Pope's butler jailed for gravest Vatican breach
October 06, 2012  18:02
The pope's butler was convicted on Saturday of stealing the pontiff's private documents and leaking them to a journalist in the gravest Vatican security breach in recent memory. He was sentenced to 18 months in prison, but the Vatican said a papal pardon was likely.

Judge Giuseppe Dalla Torre read the verdict aloud two hours after the three-judge Vatican panel began deliberating Paolo Gabriele's fate. 

Gabriele stood impassively as it was read out in the tiny wood-paneled tribunal tucked behind St Peter's Basilica. 

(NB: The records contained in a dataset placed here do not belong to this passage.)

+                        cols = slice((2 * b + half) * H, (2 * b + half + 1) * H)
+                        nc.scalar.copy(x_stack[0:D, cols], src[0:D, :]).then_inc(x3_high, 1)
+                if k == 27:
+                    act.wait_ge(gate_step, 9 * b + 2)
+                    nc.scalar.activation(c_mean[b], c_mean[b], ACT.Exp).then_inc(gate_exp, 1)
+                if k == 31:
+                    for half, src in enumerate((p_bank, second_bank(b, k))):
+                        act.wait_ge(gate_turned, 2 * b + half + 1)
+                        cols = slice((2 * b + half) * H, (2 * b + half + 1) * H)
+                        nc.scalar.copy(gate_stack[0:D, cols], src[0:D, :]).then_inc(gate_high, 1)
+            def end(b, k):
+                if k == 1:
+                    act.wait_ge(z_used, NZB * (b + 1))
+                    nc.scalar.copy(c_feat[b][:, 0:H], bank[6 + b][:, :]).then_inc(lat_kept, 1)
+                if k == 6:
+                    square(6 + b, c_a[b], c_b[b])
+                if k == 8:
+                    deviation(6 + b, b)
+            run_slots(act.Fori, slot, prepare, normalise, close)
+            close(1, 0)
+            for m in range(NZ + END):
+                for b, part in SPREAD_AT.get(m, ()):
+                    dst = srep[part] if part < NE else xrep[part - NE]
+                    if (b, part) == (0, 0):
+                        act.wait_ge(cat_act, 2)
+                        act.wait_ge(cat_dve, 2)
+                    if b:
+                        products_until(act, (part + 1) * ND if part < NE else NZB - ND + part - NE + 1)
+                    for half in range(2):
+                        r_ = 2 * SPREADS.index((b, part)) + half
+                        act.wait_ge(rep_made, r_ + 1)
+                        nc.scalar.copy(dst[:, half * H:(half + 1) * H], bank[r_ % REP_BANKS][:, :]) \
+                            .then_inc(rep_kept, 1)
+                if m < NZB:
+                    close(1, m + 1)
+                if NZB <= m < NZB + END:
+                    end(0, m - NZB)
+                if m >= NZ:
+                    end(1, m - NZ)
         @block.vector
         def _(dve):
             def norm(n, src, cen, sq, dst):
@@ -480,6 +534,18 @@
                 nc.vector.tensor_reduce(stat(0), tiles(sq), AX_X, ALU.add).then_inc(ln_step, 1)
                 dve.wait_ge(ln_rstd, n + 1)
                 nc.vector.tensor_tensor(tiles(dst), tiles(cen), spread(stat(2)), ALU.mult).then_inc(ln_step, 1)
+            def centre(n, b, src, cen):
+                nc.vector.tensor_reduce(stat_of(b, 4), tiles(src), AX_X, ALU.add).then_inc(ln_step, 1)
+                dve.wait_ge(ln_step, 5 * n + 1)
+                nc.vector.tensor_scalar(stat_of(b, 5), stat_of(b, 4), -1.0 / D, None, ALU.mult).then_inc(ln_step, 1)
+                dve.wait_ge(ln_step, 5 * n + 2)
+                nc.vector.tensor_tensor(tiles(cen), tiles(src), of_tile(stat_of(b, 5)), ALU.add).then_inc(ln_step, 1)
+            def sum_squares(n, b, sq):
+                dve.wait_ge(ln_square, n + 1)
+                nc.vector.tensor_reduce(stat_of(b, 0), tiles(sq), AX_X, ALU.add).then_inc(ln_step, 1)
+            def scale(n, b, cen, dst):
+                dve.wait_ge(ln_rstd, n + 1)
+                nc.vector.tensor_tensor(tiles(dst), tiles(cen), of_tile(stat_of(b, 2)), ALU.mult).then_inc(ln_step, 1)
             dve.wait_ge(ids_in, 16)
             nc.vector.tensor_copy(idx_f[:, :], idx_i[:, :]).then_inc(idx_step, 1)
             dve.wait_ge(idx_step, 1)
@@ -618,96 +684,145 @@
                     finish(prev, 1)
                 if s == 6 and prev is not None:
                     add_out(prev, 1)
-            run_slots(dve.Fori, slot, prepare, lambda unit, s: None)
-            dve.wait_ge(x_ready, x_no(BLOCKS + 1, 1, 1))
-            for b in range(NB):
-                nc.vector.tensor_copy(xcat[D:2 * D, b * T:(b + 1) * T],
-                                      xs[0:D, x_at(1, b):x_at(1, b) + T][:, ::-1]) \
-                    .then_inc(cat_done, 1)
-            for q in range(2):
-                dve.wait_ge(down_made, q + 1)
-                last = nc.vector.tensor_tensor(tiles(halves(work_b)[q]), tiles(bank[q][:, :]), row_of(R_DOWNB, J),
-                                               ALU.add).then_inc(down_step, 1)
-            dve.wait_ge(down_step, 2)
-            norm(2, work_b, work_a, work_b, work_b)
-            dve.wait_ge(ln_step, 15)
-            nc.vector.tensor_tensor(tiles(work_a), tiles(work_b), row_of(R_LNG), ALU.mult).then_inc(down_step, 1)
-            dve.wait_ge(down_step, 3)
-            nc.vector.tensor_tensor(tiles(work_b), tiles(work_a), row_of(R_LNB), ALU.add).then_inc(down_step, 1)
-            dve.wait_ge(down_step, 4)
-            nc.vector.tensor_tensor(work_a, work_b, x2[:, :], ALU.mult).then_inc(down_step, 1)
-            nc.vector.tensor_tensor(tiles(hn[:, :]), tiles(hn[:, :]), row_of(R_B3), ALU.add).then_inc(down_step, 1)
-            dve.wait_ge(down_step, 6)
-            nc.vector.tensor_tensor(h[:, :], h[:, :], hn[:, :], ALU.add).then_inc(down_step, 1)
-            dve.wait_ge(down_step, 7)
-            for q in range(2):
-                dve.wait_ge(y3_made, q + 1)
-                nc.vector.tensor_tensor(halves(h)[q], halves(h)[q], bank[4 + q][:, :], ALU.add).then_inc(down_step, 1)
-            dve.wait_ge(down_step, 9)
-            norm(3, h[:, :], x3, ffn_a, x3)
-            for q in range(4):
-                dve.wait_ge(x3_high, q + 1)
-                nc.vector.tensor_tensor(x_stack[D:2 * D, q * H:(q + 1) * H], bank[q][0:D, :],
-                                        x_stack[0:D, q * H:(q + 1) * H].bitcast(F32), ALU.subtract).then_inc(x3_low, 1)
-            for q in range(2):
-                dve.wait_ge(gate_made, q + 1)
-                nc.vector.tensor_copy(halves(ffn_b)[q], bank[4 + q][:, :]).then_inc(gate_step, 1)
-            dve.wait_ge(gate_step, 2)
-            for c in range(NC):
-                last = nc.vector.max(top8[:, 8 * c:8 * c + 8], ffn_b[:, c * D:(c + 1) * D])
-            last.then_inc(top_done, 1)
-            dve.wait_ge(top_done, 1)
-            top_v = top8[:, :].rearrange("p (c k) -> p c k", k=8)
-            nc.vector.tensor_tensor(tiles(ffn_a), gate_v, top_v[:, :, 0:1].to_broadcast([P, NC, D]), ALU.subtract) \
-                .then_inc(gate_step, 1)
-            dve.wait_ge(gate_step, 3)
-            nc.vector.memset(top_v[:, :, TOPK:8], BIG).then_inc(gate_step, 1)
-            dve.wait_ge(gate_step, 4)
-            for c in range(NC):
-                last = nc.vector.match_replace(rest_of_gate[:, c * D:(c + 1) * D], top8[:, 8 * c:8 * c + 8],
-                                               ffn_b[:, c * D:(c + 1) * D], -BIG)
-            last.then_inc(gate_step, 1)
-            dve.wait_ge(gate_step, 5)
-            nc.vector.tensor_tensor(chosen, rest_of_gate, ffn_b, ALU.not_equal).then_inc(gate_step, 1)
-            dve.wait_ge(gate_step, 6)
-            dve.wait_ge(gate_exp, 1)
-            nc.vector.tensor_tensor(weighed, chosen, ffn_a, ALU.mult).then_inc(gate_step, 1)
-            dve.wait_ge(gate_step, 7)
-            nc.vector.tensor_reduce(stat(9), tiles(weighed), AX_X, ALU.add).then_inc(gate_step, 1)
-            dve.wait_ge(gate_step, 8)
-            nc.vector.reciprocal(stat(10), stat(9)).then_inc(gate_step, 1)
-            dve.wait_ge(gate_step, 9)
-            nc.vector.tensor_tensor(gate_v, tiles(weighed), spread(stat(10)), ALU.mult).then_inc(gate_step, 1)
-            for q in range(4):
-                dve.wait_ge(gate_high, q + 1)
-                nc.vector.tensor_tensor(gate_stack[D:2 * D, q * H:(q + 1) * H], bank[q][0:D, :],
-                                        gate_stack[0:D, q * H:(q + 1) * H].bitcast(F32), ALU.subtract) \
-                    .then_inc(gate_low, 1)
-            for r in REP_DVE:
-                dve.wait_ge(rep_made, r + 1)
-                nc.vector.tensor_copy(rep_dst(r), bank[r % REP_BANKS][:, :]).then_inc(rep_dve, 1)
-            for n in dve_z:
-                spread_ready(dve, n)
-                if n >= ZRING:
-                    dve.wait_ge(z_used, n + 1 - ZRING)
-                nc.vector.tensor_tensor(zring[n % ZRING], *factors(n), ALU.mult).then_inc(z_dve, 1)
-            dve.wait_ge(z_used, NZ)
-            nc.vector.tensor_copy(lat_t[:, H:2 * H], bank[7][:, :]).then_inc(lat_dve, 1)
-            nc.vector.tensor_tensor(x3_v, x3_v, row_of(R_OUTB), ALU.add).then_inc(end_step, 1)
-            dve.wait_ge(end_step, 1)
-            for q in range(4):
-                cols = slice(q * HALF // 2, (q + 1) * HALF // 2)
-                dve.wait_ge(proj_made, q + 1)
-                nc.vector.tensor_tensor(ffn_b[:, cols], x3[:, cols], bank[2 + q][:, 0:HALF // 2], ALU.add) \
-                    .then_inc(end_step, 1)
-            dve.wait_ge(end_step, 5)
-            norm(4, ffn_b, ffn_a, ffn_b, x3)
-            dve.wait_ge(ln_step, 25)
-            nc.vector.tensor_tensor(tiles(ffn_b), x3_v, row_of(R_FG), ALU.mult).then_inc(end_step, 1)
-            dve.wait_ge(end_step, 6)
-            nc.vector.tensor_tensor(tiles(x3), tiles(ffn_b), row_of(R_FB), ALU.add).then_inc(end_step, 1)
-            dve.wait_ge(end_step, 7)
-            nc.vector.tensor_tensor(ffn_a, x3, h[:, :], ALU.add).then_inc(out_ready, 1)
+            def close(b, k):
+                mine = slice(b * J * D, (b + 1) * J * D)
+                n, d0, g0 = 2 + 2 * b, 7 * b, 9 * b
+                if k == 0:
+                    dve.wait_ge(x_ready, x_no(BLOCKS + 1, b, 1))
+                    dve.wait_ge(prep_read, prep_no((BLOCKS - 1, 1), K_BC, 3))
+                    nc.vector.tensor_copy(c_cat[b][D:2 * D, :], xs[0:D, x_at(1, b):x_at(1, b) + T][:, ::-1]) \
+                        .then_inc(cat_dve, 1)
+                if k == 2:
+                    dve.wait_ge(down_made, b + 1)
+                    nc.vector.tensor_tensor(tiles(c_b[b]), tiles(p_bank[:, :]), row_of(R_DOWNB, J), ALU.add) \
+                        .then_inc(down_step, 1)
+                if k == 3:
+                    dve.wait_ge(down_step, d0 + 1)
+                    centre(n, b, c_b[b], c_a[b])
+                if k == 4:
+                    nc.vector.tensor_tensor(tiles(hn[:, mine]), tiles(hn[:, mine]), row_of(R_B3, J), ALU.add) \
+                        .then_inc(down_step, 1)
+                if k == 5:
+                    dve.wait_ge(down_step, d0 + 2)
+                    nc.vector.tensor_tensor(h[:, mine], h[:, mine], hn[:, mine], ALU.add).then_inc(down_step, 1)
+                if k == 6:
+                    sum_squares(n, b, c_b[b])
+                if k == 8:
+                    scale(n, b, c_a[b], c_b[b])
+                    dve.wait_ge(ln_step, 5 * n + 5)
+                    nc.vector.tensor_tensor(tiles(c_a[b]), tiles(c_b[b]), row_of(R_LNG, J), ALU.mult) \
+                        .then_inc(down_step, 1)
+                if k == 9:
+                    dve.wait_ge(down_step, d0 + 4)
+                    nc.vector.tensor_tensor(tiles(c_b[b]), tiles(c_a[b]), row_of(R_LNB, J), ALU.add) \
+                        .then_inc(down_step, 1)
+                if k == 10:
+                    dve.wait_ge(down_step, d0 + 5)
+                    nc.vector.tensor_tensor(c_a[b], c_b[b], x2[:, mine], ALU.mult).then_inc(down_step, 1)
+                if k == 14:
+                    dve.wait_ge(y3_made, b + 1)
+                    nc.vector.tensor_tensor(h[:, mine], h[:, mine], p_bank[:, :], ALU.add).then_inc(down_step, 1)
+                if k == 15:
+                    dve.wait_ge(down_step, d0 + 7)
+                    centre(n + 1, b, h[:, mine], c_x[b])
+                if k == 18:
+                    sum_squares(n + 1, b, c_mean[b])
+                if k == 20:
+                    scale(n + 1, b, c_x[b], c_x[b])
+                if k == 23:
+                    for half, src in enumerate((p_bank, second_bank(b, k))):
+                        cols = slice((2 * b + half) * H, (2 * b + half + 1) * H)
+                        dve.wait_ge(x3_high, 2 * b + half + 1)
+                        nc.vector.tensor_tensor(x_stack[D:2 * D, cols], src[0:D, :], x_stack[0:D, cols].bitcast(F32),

The sentence was reduced in half to 18 months from three years because of a series of mitigating circumstances, including that Gabriele had no previous record, had acknowledged that he had betrayed the pope and was convinced, "albeit erroneously" that he was doing the right thing, Dalla Torre said.

Gabriele was accused of stealing the pope's private correspondence and passing it on to journalist Gianluigi Nuzzi, whose book revealed the intrigue, petty infighting and allegations of corruption and homosexual liaisons that plague the leadership of the Roman Catholic Church. 

He has said he leaked the documents because he felt the pope wasn't being informed of the "evil and corruption" in the Vatican, and that exposing the problems publicly would put the church back on the right track.